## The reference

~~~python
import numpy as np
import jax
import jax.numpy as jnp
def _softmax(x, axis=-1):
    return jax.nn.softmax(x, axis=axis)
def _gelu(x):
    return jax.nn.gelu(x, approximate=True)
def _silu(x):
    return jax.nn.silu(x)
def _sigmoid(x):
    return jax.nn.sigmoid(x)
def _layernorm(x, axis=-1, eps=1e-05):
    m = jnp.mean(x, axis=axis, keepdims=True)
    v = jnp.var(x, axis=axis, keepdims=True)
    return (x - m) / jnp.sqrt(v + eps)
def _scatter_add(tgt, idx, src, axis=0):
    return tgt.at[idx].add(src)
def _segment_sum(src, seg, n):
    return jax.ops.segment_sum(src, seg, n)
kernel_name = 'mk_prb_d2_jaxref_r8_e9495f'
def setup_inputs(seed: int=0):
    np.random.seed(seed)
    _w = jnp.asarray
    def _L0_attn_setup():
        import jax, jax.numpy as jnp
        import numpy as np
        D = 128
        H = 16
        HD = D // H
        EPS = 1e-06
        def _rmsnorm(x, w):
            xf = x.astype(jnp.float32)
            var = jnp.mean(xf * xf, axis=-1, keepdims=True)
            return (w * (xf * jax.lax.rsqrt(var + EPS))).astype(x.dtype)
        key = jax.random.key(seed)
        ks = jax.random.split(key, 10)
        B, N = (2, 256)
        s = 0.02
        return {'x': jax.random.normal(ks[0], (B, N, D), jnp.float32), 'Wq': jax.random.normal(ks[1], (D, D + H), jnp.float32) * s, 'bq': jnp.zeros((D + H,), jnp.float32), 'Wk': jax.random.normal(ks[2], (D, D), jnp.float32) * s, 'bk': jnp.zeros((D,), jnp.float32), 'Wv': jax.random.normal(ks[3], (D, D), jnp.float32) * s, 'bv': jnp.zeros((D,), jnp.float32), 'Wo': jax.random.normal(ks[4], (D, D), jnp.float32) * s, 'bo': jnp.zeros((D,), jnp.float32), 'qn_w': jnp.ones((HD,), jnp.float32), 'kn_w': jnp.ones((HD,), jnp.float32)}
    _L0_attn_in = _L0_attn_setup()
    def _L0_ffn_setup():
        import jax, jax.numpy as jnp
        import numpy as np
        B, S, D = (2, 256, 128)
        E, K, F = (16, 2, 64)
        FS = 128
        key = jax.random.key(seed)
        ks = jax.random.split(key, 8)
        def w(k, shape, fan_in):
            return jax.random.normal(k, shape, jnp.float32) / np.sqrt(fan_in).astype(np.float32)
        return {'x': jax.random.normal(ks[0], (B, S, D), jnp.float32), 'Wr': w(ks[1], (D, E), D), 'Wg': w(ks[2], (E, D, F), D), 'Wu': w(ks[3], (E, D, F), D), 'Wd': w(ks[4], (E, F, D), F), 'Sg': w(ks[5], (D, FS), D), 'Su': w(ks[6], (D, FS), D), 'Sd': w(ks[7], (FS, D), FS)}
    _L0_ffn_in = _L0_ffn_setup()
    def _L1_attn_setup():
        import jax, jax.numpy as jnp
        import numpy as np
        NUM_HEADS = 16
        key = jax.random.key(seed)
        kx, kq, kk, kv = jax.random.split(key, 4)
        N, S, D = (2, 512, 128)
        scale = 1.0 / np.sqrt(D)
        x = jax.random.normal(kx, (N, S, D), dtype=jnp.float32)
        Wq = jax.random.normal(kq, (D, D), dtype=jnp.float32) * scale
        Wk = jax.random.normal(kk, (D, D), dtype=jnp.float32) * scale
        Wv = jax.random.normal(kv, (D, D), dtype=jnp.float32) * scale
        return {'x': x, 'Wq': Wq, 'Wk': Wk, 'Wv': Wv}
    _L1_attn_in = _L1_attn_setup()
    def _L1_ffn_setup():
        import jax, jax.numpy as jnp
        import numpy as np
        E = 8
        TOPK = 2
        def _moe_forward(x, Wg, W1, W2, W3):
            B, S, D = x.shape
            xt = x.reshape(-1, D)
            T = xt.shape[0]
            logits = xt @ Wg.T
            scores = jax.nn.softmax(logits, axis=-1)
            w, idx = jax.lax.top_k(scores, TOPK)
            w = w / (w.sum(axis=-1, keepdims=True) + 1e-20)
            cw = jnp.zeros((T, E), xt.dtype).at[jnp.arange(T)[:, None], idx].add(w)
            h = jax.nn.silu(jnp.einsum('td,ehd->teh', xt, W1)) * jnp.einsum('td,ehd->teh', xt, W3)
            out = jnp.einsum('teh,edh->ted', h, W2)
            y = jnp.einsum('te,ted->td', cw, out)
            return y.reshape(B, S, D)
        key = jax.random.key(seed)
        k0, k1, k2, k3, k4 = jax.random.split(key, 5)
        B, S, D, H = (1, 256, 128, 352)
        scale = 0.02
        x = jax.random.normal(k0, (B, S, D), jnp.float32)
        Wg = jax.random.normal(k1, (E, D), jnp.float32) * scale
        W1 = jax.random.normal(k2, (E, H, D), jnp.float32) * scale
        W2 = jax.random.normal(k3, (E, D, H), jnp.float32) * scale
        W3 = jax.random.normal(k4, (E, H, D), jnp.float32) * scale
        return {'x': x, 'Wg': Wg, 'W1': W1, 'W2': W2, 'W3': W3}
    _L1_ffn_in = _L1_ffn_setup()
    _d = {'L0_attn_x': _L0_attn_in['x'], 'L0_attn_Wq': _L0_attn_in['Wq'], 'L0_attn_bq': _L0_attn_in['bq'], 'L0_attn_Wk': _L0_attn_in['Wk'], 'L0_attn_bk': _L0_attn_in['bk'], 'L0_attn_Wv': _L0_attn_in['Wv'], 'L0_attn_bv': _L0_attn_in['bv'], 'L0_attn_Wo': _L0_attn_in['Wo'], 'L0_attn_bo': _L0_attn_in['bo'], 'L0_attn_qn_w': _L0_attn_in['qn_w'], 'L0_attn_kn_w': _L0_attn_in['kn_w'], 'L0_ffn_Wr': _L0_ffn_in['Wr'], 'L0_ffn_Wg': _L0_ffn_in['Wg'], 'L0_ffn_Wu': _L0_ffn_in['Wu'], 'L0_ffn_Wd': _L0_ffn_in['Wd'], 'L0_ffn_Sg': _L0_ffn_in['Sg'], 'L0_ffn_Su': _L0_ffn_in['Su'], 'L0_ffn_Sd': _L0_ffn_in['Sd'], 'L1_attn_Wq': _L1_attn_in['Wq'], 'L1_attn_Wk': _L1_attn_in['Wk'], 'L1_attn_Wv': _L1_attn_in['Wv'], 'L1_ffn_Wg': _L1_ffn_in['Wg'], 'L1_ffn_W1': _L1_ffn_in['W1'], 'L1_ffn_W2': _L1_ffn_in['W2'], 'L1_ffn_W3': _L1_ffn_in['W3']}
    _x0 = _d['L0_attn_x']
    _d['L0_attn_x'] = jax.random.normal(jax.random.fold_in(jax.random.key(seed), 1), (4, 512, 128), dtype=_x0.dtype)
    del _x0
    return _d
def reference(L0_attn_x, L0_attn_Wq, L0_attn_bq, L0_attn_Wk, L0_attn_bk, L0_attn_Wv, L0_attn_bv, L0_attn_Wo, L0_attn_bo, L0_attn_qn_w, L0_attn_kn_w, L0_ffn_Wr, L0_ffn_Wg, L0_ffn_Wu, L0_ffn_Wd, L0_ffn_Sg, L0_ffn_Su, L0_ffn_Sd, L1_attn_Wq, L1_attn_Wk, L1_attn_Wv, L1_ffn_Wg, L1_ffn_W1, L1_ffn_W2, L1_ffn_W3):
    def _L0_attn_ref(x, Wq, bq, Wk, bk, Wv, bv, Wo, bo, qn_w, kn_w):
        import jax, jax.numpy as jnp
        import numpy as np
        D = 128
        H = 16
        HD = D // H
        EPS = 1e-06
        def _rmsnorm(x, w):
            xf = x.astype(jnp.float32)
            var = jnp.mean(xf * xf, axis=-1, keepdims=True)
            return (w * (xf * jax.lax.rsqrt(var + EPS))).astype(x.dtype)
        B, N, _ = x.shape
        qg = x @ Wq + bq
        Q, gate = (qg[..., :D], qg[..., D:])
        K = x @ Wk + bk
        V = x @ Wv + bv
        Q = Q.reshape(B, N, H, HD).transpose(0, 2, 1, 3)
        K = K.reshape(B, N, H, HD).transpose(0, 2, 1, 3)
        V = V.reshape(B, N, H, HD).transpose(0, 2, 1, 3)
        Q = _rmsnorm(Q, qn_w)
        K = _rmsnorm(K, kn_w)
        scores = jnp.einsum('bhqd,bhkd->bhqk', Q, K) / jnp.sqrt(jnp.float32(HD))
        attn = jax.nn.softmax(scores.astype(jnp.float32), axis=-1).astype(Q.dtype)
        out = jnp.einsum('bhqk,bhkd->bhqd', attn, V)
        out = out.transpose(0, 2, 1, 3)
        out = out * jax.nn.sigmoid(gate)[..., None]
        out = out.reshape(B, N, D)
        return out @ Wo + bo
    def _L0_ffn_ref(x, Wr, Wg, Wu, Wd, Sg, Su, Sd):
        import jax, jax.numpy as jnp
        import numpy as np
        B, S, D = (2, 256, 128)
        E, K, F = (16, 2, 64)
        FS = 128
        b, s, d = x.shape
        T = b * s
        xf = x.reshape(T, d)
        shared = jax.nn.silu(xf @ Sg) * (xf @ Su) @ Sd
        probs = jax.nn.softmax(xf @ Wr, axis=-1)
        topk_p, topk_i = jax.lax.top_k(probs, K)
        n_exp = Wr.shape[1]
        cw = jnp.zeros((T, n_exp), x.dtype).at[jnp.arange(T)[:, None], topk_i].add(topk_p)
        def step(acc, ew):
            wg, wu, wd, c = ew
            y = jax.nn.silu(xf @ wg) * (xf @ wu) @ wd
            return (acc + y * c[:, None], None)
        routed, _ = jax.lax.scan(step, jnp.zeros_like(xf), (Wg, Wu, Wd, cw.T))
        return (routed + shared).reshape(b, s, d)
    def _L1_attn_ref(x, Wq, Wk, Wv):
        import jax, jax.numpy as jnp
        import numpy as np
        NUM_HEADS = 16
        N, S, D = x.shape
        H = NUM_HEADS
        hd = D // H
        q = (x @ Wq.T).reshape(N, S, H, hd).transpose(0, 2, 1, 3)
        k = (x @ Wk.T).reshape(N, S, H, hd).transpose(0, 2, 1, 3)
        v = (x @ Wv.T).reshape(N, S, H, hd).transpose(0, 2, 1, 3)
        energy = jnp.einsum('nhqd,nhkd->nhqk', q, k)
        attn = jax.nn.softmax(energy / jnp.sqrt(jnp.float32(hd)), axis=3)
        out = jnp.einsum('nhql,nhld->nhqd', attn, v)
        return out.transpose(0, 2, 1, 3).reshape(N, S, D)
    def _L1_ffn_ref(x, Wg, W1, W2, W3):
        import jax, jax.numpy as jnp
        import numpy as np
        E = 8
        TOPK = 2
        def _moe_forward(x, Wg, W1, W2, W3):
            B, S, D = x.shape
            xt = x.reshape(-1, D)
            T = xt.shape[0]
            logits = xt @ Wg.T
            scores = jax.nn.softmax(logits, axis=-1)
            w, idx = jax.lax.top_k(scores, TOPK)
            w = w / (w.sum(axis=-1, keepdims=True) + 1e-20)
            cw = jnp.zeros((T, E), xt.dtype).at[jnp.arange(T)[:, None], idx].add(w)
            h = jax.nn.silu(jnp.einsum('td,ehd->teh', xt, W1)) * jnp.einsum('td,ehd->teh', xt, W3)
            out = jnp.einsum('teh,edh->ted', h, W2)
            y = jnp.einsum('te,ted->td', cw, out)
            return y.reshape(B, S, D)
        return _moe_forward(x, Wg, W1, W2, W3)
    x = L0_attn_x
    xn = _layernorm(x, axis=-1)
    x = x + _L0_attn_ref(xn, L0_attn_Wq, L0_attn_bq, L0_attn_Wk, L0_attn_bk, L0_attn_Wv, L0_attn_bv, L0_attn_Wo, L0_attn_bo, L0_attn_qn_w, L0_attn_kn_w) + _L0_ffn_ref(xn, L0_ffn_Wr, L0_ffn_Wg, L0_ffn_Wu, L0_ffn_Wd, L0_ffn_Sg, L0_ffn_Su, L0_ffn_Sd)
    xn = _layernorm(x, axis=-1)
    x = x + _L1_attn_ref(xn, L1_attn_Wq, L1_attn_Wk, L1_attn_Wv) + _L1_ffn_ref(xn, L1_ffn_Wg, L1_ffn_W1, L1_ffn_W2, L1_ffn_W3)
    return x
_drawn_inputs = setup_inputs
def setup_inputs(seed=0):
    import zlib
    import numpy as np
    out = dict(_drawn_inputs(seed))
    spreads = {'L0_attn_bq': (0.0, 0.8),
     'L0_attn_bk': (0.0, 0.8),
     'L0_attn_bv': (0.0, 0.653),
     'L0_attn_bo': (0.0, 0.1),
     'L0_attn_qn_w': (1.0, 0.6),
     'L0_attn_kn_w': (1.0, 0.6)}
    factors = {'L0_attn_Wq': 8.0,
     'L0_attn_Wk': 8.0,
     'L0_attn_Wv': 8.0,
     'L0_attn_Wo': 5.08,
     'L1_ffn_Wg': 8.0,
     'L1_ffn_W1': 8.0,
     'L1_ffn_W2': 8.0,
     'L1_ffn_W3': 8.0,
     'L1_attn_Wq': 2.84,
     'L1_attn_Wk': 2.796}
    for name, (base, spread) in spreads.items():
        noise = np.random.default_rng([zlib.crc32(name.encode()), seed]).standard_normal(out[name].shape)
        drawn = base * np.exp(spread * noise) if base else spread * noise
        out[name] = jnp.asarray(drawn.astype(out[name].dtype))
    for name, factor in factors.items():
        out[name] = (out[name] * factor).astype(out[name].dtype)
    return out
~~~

++++++++++

### Description of the task
Look above and return each line of the records exactly, from the very first through the line with "return (x - m) / jnp.sqrt(v + eps)", both included.

### Answer space
## The reference

~~~python
import numpy as np
import jax
import jax.numpy as jnp
def _softmax(x, axis=-1):
    return jax.nn.softmax(x, axis=axis)
def _gelu(x):
    return jax.nn.gelu(x, approximate=True)
def _silu(x):
    return jax.nn.silu(x)
def _sigmoid(x):
    return jax.nn.sigmoid(x)
def _layernorm(x, axis=-1, eps=1e-05):
    m = jnp.mean(x, axis=axis, keepdims=True)
    v = jnp.var(x, axis=axis, keepdims=True)
    return (x - m) / jnp.sqrt(v + eps)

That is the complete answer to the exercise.